Well, yeah, it increasingly looks like he's not going to last the year. You'd think it would be because of Brexit, you'd think it would be because the economy is going to hell in the UK. Massive inflation, quality of life is going down. No, it's none of those things. It's actually because the British citizens have a really strong sense of fair play. And Boris Johnson has now been caught in a number of different scandals, the most shambolic of which has been a party for some hundred staffers that he denied he was at. Then he said investigators would have to look into it because he didn't know that he was or wasn't in the party. Then he finally admitted it and apologized, but said, "Well, it was bad judgment, but it was really a work event." And of course this is all BS, and he has lost a lot of the support of his own party. His approval ratings are lower than Biden's. They're in the twenties right now. It increasingly looks like there will be an internal party challenge. And they'll want to get rid of him after the worst news for the economy comes out this year, so they don't have to, whoever's coming after him doesn't have to take responsibility. But it does look like Boris Johnson is near the end of his rather ill-fated tenure.

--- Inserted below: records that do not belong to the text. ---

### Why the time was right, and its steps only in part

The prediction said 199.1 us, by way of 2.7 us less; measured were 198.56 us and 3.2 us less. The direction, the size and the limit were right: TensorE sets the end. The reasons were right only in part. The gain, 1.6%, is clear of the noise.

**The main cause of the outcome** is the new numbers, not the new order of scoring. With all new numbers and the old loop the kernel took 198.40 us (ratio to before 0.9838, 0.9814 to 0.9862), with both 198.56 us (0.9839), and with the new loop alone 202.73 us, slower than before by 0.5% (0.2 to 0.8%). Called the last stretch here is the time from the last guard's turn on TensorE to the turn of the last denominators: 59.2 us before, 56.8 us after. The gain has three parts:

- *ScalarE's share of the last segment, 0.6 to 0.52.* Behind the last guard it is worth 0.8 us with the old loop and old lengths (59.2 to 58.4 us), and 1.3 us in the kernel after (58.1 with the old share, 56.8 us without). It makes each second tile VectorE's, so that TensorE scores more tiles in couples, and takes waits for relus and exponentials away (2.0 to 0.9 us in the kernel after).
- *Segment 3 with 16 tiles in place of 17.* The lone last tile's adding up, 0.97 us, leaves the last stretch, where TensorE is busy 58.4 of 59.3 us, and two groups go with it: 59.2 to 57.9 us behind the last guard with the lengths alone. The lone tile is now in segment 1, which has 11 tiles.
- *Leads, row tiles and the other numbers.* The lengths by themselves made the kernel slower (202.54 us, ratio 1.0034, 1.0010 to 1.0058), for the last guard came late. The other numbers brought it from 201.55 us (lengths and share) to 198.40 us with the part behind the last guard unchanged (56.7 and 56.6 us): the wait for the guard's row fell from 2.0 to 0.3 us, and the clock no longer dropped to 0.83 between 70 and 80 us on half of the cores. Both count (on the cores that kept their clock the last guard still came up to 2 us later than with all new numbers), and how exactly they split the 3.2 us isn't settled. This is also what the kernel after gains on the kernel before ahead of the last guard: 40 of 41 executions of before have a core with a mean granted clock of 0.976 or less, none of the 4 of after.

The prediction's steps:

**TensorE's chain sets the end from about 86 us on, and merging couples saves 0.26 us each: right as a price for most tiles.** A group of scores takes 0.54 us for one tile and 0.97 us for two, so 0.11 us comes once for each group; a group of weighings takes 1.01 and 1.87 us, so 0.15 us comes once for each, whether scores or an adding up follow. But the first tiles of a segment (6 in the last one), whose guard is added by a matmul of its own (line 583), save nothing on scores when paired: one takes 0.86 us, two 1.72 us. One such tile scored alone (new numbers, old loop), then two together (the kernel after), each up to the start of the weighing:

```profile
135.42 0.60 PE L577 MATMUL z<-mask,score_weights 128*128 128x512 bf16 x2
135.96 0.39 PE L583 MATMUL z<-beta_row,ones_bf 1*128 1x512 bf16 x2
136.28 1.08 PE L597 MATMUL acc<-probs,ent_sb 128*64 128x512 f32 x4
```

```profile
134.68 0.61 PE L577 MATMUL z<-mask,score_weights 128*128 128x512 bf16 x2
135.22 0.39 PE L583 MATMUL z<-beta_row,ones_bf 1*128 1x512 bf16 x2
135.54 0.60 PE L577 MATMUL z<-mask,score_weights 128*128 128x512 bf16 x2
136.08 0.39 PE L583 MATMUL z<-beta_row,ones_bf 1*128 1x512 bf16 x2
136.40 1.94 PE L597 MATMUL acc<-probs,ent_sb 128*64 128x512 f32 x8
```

As COVID fatigue sets in, where is the world in its mission to return to normalcy?
It really depends on what part of the world you're in. In a lot of the poorest countries in the world that haven't gotten significant vaccines yet at all, they don't have the money to lock down. They've been basically living with COVID all the way through. Everyone talks about how Sub-Saharan Africa has virtually no vaccines, and that's true, but they also have an extremely young population, and they also have to deal with so many other types of ailments and epidemics that frankly, most African countries have been living with COVID as if they've been living with just about everything else. And we saw that even in South Africa, which is by far the wealthiest, but the majority of the country wasn't vaccinated. And because omicron wasn't leading to overwhelming their hospitals they didn't worry about it all that much. In China, on the other hand, and we've talked about this quite a bit, they're not moving towards living with the virus at all. They're still trying mightily to have zero-COVID policies, and that's going to prove very, very difficult with very transmissible omicron.

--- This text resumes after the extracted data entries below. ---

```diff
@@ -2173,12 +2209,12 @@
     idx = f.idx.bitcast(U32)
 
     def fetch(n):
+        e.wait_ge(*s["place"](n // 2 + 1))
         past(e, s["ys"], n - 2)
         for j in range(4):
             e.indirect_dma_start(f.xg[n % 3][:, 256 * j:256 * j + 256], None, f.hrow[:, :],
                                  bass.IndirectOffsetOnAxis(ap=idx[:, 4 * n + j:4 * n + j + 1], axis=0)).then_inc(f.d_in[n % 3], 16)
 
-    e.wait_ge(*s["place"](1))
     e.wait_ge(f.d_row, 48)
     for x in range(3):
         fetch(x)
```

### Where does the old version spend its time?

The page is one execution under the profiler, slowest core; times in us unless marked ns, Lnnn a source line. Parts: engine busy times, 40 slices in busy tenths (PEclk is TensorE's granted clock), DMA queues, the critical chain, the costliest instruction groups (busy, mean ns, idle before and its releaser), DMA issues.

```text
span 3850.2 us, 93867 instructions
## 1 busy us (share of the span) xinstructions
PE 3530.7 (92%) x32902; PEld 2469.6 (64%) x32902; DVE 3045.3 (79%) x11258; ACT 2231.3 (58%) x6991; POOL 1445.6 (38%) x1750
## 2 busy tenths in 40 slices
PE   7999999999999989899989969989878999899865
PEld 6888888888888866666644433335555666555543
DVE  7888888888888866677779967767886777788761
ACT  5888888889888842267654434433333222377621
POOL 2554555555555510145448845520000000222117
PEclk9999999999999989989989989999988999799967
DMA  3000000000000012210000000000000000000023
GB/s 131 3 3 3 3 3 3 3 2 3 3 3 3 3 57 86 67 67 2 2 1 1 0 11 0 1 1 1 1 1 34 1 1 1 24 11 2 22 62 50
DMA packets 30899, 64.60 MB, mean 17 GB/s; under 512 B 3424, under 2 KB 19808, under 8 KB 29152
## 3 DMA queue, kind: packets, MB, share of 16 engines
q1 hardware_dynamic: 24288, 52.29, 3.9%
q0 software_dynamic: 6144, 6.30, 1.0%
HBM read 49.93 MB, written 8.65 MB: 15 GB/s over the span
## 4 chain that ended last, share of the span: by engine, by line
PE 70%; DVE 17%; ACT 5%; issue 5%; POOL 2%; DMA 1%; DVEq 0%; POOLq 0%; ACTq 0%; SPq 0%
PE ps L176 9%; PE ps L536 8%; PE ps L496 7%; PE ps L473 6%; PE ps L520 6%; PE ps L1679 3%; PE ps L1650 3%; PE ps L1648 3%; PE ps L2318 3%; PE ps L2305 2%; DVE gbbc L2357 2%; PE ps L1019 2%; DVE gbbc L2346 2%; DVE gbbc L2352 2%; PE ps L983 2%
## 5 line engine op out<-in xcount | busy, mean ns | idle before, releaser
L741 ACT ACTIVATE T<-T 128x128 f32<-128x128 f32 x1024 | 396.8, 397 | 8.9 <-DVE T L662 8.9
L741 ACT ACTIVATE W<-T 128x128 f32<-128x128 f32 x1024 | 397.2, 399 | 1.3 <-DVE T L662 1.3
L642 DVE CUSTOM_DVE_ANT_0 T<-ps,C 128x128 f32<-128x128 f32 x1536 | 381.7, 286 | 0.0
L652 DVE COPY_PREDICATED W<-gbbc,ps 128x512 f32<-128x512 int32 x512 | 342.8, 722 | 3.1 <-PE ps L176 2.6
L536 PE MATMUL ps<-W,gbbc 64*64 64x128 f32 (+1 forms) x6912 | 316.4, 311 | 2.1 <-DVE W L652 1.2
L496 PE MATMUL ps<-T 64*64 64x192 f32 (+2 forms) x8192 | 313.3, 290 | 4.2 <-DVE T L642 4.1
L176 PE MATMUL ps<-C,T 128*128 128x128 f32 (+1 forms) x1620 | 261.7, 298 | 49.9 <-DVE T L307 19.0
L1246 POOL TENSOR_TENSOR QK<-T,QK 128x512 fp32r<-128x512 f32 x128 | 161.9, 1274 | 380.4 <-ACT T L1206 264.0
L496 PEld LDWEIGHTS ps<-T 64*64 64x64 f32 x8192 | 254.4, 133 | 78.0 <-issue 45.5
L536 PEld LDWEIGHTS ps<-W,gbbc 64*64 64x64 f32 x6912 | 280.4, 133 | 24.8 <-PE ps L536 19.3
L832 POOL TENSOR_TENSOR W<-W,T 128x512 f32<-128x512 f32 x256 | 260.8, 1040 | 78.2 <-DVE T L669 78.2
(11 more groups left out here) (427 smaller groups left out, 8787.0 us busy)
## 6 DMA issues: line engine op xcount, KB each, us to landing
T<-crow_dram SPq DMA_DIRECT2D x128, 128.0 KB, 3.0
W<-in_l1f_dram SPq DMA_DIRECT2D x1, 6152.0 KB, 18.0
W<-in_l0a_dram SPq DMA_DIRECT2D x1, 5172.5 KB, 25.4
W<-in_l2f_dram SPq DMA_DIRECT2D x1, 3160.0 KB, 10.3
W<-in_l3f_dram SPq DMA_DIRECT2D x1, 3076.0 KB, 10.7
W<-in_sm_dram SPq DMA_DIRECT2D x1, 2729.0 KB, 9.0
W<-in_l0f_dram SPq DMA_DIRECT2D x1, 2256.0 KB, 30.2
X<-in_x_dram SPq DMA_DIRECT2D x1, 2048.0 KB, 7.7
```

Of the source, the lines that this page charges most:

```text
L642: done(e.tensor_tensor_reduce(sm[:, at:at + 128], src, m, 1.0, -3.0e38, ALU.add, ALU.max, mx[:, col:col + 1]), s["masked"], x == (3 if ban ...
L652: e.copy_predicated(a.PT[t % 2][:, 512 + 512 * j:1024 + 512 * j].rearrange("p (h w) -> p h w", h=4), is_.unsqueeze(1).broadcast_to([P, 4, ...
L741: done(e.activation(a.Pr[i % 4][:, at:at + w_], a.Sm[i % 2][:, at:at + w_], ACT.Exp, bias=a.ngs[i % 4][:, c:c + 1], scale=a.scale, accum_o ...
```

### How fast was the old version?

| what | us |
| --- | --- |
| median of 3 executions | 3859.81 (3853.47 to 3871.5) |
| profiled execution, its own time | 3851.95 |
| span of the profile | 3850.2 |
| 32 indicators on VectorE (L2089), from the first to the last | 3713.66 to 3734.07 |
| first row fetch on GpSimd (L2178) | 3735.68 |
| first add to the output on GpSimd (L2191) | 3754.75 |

Finally, with China's zero-COVID policy, what's the outlook for the Winter Olympics?
Well, just in the last few days we've seen a number of cases, the largest outbreak of COVID so far since the lockdowns in Tianjin, which is only about an hour outside of Beijing. And that's a real problem, right? I mean, this is now getting really close to where they're hosting the Olympics. They're doing rolling lockdowns in neighborhoods. They're still trying to assure literally that zero COVID cases spread. So whenever they see COVID cases, they're locking down and they're testing, and they're tracking, and they're tracing, and they're surveilling. The Olympics are only a few weeks away right now. I know that everyone's geared up for Beijing Olympics. I still think there's a non-negligible chance they don't happen. And obviously this is going to be the big story. It's not going to be about genocide and the Uyghurs, it's not going to be about diplomatic boycotts, the biggest story is omicron and China, and can zero-COVID policy hold up with a completely bubbled Olympics? And the answer is I think it's going to be really, really challenging. So we'll see where it goes.